Я и не подумал обижаться. На его месте я поступил бы точно так же.
Присел на корточки и начал.
— Как звать?
— Павел, вашбродь, — прошептал матрос. — Чекрыгин.
— Где болит, Павел?
Он повёл ладонью по всему животу.
— Тут вот. Везде.
— А сперва где болело? Когда началось?
Чекрыгин подумал.
— Дык вот тут, — он ткнул себе под ложечку. — Сперва тут ныло, к вечеру туда пошло. — Ладонь съехала вправо и вниз.
Вот теперь мне сделалось очень интересно.
— Рвало?
— Ввечеру рвало разок.
— Ел нынче?
— Не могу, вашбродь. И глядеть не могу.
— Ходил по нужде?
— Не хожу вторые сутки. И ветры не идут.
Я положил ладонь ему на лоб. Тепловат. Не жар, но тепловат, и это уже кое-что.
Дальше пошло то, ради чего всё и затевалось.
Я велел ему лечь на спину, вытянуть ноги и стал щупать живот. Начал с левой стороны, подальше от беды, тёплой ладонью, плашмя, глубоко и медленно.

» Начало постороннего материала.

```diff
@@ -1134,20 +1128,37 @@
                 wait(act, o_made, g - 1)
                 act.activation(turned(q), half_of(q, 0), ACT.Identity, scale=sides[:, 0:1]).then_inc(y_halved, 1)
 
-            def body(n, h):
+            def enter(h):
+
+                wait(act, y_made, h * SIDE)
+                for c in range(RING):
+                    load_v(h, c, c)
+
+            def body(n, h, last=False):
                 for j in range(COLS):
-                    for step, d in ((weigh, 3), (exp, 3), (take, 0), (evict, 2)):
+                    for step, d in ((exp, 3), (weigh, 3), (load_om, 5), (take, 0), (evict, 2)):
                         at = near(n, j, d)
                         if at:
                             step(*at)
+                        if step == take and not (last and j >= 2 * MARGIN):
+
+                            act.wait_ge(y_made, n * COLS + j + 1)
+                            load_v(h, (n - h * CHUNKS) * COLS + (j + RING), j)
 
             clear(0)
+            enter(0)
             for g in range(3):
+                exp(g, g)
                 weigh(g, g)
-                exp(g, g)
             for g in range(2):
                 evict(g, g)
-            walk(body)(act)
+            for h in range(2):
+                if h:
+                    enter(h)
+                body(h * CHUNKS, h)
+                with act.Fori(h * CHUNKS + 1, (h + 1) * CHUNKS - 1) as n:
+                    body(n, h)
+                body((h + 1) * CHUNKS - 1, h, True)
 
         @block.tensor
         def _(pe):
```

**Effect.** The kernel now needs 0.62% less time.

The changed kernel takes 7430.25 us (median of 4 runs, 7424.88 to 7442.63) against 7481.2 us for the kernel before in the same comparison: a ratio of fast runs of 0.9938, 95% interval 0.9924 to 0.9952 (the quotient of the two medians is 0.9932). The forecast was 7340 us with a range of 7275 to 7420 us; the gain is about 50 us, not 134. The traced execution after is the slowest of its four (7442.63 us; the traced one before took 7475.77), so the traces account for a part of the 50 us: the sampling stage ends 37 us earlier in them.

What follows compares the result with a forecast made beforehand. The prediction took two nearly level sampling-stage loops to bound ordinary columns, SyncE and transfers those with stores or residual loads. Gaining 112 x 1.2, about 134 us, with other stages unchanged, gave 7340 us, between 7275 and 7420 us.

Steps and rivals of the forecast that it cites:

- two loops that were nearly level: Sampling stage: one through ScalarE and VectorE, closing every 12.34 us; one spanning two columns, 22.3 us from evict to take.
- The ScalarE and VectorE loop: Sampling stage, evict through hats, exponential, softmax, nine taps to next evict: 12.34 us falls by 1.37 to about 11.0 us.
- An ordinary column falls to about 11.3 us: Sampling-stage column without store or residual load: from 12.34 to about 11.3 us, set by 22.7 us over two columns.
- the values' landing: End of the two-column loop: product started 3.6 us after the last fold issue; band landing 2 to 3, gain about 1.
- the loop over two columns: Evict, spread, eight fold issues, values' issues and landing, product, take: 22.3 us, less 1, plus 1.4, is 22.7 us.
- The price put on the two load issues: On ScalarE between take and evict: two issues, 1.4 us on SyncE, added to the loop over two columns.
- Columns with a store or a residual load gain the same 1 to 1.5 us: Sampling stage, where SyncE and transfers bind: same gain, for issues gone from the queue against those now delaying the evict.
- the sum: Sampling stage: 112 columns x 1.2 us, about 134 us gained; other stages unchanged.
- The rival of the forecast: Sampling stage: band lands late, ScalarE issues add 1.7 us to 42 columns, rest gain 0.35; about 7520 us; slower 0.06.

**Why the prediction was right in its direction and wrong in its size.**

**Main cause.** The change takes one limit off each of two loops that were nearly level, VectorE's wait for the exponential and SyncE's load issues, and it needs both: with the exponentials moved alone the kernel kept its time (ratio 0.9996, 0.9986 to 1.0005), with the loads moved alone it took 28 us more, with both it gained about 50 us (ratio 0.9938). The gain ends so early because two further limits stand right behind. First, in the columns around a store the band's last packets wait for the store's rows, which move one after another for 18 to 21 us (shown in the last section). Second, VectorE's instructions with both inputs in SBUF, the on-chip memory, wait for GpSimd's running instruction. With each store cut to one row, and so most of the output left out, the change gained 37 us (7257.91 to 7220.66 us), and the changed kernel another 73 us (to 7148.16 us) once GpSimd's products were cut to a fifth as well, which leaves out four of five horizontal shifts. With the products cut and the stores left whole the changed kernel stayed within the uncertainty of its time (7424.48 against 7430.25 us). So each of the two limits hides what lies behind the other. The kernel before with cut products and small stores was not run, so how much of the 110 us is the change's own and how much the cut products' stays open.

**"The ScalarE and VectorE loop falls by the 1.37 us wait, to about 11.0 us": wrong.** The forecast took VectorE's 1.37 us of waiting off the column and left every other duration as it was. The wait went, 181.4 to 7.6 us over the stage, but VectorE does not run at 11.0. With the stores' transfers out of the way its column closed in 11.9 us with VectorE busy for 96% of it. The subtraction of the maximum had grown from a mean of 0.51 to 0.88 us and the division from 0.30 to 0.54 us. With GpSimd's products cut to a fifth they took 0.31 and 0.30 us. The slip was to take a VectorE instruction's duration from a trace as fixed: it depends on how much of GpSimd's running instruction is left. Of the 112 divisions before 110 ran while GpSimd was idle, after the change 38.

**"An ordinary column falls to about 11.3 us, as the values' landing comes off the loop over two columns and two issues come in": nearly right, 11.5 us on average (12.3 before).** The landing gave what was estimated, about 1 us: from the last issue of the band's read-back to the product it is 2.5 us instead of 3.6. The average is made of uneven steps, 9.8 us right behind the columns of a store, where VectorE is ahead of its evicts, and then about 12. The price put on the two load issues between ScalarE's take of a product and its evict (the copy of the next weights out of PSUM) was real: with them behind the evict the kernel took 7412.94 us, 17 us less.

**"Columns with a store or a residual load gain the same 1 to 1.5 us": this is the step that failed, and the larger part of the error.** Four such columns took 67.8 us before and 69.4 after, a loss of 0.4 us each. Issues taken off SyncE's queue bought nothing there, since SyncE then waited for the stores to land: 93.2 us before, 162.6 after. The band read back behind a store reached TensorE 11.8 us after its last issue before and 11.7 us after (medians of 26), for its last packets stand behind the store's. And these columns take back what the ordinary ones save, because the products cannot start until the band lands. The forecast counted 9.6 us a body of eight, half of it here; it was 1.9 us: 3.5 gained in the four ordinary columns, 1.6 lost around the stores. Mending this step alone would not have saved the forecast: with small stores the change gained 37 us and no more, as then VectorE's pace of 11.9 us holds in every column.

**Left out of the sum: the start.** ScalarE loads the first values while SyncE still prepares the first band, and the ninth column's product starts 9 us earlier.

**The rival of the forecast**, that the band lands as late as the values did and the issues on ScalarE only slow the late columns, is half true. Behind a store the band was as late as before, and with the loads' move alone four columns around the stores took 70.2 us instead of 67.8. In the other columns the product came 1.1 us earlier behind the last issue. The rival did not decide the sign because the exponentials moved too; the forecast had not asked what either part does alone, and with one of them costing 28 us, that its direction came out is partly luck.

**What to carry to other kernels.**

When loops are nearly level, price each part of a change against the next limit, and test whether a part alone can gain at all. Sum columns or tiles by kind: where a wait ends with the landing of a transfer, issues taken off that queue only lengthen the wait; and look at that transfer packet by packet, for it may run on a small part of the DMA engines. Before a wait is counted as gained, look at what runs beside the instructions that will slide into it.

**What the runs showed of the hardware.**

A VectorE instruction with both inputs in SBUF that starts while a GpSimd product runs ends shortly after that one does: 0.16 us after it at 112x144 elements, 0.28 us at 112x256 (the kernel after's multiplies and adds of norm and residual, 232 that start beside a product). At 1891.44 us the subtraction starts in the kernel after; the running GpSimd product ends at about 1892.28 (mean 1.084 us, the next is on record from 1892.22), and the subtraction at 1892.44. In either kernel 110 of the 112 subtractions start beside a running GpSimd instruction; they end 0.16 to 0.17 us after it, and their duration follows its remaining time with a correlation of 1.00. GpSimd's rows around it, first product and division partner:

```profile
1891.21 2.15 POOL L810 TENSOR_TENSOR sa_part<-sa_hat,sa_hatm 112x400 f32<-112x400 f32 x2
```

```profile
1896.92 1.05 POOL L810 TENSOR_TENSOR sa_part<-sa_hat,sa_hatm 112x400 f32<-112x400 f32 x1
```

Слева мягко. Сверху мягко. И только когда я дошёл до правой подвздошной области, под моей рукой мышцы взяли и напряглись сами, а Чекрыгин дёрнулся.
— Ай!
— Тихо. Ещё разок.
Я нажал, отпустил резко, и он вскрикнул громче, чем когда я нажимал.
— Больнее, когда давлю или когда отпускаю?

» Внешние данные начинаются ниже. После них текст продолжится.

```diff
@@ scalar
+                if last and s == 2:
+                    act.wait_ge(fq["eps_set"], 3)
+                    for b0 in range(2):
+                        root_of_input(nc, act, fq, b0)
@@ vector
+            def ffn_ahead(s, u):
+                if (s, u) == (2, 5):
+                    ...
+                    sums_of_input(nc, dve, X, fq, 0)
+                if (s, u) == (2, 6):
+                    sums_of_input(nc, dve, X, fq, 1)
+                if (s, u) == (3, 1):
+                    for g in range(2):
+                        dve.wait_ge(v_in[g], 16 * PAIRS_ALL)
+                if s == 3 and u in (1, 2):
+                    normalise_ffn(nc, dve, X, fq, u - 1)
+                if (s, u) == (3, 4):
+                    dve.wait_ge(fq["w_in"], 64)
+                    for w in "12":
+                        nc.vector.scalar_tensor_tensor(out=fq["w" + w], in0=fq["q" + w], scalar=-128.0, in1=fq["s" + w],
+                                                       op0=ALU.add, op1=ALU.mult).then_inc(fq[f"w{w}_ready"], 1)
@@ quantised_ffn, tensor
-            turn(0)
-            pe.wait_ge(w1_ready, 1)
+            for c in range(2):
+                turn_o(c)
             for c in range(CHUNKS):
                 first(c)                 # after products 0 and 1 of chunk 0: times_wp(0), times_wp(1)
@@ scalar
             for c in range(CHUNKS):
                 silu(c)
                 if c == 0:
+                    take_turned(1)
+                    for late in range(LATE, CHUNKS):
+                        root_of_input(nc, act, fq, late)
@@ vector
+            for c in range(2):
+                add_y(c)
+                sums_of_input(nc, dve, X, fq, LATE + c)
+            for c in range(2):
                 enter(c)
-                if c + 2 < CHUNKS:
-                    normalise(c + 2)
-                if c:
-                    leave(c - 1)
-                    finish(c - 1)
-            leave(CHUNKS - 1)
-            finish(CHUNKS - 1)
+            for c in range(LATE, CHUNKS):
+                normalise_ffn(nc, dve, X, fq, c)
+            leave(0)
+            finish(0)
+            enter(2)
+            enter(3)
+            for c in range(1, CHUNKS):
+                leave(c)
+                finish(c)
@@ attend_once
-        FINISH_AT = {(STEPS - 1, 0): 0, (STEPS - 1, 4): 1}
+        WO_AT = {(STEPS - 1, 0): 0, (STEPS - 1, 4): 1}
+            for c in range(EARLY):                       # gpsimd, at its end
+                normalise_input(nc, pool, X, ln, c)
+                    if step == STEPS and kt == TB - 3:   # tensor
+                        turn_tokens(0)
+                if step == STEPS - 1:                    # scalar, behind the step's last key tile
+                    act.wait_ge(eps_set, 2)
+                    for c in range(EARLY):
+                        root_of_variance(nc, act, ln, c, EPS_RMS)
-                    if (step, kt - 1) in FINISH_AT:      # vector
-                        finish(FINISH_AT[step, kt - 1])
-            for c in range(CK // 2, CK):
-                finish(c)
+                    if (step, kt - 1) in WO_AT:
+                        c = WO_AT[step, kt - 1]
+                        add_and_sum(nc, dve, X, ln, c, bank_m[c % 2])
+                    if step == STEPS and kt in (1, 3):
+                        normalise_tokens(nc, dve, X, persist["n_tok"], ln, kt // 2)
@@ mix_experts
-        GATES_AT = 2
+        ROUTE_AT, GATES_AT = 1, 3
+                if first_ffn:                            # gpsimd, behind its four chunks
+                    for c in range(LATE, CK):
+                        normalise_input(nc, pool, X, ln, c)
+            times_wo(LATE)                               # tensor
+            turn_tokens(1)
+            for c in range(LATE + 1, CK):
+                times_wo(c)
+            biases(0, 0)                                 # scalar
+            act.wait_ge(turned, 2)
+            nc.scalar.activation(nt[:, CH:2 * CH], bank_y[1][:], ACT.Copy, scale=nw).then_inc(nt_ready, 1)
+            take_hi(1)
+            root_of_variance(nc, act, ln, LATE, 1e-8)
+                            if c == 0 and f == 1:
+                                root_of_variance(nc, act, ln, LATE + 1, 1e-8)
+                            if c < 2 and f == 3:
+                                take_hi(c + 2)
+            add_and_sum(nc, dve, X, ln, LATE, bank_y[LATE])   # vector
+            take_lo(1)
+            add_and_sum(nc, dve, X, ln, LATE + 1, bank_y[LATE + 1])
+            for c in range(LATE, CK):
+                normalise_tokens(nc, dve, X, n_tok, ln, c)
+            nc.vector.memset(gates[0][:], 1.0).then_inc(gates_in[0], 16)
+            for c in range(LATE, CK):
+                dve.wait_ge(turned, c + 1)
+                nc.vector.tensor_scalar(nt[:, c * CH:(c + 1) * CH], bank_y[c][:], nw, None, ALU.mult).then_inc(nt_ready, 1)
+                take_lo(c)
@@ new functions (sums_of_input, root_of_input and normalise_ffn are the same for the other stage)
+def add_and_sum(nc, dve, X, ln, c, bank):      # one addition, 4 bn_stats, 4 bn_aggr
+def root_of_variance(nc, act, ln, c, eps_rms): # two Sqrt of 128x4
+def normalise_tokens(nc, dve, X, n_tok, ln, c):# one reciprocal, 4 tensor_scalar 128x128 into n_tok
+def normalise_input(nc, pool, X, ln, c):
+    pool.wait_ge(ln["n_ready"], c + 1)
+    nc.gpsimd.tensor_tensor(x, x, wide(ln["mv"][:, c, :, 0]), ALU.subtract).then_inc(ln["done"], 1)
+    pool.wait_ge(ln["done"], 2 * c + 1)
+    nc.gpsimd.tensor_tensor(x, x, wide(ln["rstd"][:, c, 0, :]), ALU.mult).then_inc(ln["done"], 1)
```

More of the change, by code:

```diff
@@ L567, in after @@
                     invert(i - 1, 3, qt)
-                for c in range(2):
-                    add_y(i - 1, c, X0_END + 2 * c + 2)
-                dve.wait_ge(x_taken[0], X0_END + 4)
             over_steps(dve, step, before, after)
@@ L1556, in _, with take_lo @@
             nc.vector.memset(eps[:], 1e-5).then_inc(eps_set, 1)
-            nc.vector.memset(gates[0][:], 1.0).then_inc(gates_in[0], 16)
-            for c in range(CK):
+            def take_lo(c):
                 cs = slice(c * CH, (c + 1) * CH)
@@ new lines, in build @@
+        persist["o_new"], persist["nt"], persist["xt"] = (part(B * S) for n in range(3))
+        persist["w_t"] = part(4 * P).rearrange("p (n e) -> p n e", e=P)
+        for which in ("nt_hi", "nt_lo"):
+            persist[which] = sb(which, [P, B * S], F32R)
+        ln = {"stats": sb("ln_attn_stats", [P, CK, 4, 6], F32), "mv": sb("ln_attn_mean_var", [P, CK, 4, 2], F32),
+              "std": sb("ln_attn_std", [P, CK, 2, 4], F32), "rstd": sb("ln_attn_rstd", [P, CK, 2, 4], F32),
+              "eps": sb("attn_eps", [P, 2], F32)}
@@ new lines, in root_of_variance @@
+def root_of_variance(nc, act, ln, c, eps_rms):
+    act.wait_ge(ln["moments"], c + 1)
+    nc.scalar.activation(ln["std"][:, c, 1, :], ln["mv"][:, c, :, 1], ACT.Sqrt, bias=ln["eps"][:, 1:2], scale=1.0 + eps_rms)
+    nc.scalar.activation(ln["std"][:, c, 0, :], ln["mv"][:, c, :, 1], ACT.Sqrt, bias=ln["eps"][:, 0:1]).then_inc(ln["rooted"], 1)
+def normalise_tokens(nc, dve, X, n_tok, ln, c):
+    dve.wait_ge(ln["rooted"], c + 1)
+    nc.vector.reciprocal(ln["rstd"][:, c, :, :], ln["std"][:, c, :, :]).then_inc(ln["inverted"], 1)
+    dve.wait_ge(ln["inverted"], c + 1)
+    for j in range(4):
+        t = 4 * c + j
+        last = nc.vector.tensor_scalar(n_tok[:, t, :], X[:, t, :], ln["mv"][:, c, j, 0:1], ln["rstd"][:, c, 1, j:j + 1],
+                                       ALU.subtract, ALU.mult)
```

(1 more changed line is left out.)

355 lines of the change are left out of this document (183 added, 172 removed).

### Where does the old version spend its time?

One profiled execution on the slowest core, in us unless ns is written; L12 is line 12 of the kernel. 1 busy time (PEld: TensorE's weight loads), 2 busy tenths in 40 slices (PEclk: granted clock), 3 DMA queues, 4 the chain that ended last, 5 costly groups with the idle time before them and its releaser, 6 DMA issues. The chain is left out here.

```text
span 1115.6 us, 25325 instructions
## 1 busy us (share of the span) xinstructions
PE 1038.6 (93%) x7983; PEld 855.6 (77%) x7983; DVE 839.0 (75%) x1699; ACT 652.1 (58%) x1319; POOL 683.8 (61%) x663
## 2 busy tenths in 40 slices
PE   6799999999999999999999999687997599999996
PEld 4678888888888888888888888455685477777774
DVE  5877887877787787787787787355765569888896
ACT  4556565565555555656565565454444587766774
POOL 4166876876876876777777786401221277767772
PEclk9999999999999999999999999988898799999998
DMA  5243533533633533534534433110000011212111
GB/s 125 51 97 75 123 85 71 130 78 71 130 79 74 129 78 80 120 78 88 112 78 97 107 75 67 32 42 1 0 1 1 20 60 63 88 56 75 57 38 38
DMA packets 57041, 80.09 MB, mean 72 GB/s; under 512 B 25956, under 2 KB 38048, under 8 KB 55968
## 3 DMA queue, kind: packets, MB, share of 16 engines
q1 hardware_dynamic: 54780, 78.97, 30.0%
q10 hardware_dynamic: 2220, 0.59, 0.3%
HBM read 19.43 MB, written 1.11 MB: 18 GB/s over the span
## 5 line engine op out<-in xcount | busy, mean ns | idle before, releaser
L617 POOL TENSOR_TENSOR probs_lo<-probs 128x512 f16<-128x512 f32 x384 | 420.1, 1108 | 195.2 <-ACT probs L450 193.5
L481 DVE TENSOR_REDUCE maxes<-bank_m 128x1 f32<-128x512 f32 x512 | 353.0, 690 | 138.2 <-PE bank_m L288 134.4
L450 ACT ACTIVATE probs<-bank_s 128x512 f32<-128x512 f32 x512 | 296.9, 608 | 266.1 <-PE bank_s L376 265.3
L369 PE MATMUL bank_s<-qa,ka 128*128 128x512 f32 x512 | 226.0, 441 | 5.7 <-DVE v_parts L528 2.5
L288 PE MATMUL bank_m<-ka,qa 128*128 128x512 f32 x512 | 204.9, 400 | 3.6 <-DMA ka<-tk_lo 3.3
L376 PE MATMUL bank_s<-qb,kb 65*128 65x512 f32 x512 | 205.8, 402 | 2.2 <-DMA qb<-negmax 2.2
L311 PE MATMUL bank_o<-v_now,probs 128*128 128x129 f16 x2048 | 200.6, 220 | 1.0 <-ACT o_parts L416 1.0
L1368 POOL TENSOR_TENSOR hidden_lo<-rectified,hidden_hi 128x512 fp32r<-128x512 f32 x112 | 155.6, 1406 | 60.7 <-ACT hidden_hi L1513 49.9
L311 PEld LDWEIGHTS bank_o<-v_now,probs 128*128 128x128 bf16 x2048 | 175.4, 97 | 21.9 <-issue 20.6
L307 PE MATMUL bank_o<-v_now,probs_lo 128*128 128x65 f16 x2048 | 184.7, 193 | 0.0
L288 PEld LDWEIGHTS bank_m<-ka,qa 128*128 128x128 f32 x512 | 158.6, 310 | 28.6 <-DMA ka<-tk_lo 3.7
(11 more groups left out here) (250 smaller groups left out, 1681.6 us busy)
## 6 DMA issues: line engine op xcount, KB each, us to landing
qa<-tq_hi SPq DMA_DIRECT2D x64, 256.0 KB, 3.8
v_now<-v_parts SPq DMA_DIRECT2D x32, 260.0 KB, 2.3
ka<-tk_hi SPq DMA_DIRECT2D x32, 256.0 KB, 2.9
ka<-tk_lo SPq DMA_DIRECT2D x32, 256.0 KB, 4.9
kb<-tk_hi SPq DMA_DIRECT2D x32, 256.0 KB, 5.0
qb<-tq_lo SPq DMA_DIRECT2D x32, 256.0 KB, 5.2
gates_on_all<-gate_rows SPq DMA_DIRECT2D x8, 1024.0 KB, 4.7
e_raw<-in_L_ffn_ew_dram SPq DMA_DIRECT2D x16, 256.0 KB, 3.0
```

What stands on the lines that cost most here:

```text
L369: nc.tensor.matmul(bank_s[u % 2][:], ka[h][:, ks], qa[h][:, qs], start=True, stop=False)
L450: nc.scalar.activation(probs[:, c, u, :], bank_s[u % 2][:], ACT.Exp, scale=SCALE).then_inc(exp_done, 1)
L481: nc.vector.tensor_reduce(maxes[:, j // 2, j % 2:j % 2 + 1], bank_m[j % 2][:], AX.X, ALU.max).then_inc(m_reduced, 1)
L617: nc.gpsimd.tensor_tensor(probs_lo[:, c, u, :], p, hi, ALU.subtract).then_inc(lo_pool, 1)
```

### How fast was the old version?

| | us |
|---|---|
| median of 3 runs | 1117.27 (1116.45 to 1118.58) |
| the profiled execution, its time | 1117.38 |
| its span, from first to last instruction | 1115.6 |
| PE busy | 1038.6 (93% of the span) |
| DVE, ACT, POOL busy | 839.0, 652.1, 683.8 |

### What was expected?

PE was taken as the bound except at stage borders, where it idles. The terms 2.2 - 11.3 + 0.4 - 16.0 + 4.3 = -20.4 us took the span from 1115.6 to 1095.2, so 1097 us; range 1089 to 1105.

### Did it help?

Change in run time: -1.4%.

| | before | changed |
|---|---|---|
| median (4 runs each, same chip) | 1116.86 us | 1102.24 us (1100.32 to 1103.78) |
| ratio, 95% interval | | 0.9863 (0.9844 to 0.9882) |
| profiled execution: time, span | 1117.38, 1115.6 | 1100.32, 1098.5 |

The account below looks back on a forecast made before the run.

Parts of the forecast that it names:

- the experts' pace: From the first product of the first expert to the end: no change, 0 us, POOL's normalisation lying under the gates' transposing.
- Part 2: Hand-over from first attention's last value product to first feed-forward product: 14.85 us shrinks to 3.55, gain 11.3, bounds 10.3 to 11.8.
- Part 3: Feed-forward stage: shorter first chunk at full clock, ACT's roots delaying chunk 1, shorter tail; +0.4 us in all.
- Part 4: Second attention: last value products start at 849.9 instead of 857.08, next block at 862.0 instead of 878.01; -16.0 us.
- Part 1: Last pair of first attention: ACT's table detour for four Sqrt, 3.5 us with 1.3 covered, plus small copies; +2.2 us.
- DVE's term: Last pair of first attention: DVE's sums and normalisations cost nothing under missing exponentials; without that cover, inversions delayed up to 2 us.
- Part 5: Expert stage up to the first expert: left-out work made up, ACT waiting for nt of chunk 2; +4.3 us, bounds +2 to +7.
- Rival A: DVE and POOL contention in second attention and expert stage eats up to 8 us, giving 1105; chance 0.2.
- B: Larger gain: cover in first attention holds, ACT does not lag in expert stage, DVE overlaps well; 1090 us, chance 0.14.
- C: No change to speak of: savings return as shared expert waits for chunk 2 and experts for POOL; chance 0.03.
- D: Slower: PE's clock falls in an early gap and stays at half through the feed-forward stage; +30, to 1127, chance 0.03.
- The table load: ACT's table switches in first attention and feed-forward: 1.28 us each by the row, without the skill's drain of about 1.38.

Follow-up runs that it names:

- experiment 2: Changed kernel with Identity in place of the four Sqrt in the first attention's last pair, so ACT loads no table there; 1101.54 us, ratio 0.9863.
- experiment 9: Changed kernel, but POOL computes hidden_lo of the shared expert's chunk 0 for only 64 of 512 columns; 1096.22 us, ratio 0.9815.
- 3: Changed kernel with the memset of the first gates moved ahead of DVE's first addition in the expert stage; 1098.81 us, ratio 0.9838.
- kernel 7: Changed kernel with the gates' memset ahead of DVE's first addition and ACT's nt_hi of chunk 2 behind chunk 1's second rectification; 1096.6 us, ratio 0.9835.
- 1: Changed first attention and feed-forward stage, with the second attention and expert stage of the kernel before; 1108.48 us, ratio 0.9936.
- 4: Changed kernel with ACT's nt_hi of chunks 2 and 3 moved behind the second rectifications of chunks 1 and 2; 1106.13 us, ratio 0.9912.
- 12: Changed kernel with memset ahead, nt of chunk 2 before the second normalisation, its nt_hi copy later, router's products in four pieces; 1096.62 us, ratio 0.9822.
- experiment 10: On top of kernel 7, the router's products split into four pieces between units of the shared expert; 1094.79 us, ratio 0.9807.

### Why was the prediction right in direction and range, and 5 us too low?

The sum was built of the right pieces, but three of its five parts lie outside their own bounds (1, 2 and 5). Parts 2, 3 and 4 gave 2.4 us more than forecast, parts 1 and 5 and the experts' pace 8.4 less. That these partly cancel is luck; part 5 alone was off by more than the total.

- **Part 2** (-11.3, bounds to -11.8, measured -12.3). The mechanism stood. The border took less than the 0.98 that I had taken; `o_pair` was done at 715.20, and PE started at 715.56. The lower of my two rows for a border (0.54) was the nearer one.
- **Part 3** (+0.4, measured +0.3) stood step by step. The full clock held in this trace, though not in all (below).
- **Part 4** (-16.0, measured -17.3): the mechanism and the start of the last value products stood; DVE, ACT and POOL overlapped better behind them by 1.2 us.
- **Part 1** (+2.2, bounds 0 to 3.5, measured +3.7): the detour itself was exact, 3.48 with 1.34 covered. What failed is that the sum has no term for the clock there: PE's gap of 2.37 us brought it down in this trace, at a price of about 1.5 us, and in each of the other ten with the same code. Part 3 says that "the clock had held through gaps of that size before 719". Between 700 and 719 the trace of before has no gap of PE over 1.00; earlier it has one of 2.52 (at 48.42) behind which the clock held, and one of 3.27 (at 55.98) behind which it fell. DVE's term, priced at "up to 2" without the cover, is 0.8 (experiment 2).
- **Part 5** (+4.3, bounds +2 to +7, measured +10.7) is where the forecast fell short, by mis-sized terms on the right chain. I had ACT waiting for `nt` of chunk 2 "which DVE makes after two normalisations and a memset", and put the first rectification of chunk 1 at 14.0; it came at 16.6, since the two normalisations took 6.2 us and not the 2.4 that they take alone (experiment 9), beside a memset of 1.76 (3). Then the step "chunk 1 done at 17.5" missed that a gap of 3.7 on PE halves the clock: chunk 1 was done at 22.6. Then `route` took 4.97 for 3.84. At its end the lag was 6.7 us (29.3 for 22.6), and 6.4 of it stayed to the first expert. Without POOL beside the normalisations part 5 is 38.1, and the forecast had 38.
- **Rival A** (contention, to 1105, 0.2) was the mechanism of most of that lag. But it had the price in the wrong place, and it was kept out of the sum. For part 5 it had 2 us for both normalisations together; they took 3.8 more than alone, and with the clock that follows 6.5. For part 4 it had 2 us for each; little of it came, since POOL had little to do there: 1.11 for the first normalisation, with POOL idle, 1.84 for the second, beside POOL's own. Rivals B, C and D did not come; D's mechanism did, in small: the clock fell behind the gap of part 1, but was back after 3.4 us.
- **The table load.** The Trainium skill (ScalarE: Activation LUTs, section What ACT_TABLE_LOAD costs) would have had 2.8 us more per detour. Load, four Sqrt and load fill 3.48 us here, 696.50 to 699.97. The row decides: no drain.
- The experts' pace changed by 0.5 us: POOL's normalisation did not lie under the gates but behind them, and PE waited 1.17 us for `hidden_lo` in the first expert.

— Как отпустите, вашбродь. Как ножом.
Всё.
Дальше я мог не щупать вовсе, потому что картина сложилась целиком и никаких сомнений не оставляла.
Аппендицит. Боль началась под ложечкой и через несколько часов сползла вправо и вниз. Рвота один раз в начале. Аппетита нет вовсе. Живот напряжён местно, а не весь. И та самая боль при отпускании, которую в моё время знал всякий фельдшер, но здесь её должны были описать лишь лет через девяносто от нынешнего года.
В моё время я бы этого человека через час взял на стол, через сорок минут избавил бы от аппендицита, а на четвёртые сутки отпустил бы домой.
Здесь у меня не было ничего: ни наркоза, ни зажимов, ни подходящего шва, чтобы надёжно закрыть культю, ни ниток. И самое главное — не было права резать живот. В этом веке вскрытие брюшной полости — верная смерть, и всякий, кто на это пойдёт, будет прав только в одном случае из десяти.